Abstract:In this paper, we propose a transmission mechanism for fluid antennas (FAs) enabled multiple-input multiple-output (MIMO) communication systems based on index modulation (IM), named FA-IM, which incorporates the principle of IM into FAs-assisted MIMO system to improve the spectral efficiency (SE) without increasing the hardware complexity. In FA-IM, the information bits are mapped not only to the modulation symbols, but also the index of FA position patterns. Additionally, the FA position pattern codebook is carefully designed to further enhance the system performance by maximizing the effective channel gains. Then, a low-complexity detector, referred to efficient sparse Bayesian detector, is proposed by exploiting the inherent sparsity of the transmitted FA-IM signal vectors.

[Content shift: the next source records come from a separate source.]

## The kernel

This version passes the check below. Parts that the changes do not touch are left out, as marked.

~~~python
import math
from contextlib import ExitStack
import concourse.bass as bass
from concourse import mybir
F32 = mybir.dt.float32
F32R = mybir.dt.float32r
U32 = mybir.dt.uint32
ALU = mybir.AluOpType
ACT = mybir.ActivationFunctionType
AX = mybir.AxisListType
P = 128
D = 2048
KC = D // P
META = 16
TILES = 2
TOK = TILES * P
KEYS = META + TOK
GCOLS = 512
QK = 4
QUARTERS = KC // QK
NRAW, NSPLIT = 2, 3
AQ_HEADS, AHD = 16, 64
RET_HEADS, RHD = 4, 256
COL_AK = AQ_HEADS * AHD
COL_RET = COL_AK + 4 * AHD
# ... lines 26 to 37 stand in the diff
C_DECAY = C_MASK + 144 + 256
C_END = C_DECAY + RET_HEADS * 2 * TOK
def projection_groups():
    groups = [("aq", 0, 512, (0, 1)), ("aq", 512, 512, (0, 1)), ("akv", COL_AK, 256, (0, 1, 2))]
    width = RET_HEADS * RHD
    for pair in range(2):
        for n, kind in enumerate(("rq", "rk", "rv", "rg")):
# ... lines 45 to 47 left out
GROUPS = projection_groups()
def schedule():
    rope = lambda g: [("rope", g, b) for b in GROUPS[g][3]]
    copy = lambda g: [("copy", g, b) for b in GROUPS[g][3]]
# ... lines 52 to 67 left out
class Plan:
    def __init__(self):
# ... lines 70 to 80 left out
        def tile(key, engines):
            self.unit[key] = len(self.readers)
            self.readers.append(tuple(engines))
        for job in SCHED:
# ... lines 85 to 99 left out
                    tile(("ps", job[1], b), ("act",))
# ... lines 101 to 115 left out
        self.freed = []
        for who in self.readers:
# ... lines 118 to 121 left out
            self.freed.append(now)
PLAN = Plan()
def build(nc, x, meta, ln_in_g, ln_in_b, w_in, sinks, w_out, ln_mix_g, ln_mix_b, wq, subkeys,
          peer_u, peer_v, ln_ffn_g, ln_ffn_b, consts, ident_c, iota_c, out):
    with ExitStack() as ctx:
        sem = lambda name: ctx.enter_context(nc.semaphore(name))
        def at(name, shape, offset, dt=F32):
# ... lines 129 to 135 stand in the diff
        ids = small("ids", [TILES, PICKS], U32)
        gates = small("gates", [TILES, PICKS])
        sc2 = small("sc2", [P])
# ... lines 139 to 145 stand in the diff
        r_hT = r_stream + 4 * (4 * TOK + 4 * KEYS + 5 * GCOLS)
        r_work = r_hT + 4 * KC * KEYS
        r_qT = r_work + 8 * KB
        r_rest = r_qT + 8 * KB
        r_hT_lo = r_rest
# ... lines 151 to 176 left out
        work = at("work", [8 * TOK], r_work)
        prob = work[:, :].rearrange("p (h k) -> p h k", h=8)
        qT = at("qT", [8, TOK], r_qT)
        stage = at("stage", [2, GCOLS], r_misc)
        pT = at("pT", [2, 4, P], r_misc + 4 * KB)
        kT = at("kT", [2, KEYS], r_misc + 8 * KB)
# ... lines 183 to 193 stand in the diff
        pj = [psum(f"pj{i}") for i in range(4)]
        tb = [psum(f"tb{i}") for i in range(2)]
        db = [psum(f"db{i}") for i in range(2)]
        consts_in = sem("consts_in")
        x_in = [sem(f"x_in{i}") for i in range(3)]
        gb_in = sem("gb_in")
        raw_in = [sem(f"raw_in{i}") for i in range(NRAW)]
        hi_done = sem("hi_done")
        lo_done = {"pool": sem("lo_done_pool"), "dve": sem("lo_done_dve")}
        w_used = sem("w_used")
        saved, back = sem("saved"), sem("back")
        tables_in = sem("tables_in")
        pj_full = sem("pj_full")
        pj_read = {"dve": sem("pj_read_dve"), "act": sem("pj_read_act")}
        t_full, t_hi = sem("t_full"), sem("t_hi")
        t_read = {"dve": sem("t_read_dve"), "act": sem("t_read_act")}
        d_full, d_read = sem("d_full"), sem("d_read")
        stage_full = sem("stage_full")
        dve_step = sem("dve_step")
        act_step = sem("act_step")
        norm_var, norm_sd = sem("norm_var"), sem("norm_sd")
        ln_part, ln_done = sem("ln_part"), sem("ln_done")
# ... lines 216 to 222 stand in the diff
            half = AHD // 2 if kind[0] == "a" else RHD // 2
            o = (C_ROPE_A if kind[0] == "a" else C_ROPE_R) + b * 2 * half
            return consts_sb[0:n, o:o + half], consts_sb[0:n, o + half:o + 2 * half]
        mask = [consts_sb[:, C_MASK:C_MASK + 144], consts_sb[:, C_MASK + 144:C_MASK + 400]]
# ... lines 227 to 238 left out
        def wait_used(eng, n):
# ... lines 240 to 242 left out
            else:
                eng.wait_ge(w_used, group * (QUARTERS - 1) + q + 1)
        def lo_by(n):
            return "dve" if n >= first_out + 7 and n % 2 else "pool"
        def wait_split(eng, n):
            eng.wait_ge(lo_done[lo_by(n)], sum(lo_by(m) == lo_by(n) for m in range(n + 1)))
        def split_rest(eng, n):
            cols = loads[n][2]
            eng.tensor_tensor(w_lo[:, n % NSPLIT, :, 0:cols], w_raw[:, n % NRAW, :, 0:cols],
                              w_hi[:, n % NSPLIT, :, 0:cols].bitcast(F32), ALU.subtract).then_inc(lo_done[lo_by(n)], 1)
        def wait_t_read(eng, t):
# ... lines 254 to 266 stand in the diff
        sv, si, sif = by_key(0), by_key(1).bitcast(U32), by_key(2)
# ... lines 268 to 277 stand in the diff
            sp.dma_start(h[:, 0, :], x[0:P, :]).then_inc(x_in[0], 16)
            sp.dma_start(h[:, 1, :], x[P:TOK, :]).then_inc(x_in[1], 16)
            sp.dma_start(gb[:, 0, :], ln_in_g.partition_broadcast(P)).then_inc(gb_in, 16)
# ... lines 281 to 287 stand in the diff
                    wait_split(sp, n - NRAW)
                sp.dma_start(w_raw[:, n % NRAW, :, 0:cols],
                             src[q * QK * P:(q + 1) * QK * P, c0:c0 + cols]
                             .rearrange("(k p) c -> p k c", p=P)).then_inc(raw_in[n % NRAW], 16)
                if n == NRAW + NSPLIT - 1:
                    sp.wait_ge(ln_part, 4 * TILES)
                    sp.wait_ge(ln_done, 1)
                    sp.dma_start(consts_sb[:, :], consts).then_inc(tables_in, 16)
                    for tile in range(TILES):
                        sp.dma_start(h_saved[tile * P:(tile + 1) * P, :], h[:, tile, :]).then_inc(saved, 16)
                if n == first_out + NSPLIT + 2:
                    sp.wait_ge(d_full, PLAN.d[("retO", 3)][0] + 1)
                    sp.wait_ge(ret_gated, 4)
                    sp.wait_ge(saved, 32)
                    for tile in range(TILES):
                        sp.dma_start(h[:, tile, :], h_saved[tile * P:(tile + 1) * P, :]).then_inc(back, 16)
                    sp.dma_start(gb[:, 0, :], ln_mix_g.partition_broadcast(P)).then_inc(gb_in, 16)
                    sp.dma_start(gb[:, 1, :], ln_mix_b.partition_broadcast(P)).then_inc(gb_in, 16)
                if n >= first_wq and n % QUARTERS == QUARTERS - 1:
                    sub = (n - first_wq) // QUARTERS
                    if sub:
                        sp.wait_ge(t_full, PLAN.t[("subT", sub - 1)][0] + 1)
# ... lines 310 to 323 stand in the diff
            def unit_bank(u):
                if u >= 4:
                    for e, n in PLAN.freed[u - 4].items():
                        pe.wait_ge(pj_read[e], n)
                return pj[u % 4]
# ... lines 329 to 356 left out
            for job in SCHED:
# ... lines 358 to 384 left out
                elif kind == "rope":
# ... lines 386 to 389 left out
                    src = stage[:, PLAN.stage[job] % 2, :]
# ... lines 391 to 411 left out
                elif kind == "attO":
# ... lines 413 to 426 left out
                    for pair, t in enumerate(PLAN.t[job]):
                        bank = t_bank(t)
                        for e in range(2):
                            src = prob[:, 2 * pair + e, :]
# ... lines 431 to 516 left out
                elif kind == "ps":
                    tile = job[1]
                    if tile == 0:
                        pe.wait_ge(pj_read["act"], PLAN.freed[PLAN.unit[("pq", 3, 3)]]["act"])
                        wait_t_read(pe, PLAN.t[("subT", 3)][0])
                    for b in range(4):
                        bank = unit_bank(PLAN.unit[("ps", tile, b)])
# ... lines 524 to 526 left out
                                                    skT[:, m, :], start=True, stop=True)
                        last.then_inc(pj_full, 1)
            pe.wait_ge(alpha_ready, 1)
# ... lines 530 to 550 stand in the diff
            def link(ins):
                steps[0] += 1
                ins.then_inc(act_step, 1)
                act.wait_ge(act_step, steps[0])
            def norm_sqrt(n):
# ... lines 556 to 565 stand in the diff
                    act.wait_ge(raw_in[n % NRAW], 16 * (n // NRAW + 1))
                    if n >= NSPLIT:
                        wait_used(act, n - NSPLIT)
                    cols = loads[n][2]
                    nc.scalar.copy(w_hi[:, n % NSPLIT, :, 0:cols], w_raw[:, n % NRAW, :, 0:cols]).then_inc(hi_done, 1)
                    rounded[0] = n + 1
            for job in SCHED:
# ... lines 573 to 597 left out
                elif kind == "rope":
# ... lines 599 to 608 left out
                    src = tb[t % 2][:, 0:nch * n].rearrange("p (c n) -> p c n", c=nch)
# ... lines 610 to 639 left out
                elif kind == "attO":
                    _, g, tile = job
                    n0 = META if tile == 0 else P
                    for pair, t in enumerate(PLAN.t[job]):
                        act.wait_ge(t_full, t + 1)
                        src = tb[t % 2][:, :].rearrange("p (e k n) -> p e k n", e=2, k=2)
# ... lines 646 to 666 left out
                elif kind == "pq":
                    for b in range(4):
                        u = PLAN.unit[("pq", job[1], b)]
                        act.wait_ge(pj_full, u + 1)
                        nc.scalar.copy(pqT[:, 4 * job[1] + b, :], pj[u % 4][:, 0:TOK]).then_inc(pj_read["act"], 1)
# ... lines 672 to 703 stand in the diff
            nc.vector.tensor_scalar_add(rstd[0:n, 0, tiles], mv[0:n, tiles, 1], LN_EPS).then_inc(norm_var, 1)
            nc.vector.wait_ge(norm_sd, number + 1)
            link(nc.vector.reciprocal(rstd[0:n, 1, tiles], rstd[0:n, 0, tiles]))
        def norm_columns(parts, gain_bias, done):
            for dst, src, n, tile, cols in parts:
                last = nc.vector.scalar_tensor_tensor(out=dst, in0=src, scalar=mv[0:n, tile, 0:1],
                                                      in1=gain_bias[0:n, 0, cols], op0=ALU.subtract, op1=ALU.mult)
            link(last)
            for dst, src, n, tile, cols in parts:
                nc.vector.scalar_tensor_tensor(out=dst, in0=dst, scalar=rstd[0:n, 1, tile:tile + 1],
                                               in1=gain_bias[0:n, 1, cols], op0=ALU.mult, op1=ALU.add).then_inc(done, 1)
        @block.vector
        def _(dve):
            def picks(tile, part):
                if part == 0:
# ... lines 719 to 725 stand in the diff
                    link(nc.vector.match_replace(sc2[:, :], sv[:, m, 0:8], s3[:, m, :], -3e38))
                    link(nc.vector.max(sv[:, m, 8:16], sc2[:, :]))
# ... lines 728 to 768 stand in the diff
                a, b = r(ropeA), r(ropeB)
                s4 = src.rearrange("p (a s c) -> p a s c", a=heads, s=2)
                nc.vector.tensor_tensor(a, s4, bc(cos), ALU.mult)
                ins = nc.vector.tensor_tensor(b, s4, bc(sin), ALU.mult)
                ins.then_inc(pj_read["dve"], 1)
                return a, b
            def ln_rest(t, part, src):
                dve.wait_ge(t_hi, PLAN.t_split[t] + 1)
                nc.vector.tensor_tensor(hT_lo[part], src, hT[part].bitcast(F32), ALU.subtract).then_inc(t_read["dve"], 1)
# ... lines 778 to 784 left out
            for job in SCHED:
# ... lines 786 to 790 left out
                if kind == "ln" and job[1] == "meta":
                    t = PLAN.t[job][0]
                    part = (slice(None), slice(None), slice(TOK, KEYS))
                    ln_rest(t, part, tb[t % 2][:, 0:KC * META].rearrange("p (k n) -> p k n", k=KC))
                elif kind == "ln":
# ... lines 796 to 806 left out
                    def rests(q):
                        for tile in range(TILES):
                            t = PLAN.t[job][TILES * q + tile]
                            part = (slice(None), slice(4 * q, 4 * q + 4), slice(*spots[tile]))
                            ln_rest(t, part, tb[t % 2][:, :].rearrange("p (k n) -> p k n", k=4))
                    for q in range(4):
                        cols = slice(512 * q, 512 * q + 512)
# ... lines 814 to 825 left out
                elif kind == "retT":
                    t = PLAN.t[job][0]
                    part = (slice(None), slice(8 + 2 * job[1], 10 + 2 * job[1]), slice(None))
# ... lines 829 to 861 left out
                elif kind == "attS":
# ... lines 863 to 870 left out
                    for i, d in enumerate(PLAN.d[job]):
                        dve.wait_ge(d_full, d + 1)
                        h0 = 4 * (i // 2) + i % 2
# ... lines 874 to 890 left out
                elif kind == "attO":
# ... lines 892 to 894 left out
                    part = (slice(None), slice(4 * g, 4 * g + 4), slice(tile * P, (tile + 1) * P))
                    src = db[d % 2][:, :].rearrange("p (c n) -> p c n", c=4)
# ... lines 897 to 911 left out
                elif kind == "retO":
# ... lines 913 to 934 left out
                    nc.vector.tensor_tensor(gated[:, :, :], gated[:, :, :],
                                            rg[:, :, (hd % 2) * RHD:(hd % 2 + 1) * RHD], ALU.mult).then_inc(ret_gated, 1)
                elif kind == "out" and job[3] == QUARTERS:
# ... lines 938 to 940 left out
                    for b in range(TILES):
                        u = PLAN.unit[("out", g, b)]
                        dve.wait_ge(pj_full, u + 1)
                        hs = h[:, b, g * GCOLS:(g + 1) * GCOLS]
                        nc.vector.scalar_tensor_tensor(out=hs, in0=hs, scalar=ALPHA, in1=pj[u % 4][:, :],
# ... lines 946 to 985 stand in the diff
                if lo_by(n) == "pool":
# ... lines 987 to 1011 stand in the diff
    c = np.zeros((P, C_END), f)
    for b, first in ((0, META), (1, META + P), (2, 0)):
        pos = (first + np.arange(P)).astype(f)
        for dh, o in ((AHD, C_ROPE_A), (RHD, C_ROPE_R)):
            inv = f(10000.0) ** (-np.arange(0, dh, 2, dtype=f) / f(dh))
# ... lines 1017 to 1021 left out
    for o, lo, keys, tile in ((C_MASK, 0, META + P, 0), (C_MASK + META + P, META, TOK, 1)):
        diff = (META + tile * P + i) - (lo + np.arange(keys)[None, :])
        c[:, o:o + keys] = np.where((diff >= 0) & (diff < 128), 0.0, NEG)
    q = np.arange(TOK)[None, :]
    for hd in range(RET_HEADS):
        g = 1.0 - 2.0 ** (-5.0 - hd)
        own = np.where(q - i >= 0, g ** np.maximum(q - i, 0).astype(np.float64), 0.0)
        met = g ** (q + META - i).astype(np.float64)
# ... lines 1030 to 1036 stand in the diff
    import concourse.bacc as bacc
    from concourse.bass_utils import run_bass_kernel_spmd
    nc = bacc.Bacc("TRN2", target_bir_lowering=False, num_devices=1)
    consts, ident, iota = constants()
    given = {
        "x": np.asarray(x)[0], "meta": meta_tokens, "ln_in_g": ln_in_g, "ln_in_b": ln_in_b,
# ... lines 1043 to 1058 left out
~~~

Finally, a closed-form expression for the upper bound on the average bit error probability (ABEP) is derived under the finite-path and infinite-path channel condition. Simulation results show that the proposed scheme is capable of improving the SE performance compared to the existing FAs-assisted MIMO and the fixed position antennas (FPAs)-assisted MIMO systems while obviating any additional hardware costs. It has also been shown that the proposed scheme outperforms the conventional FA-assisted MIMO scheme in terms of error performance under the same transmission rate.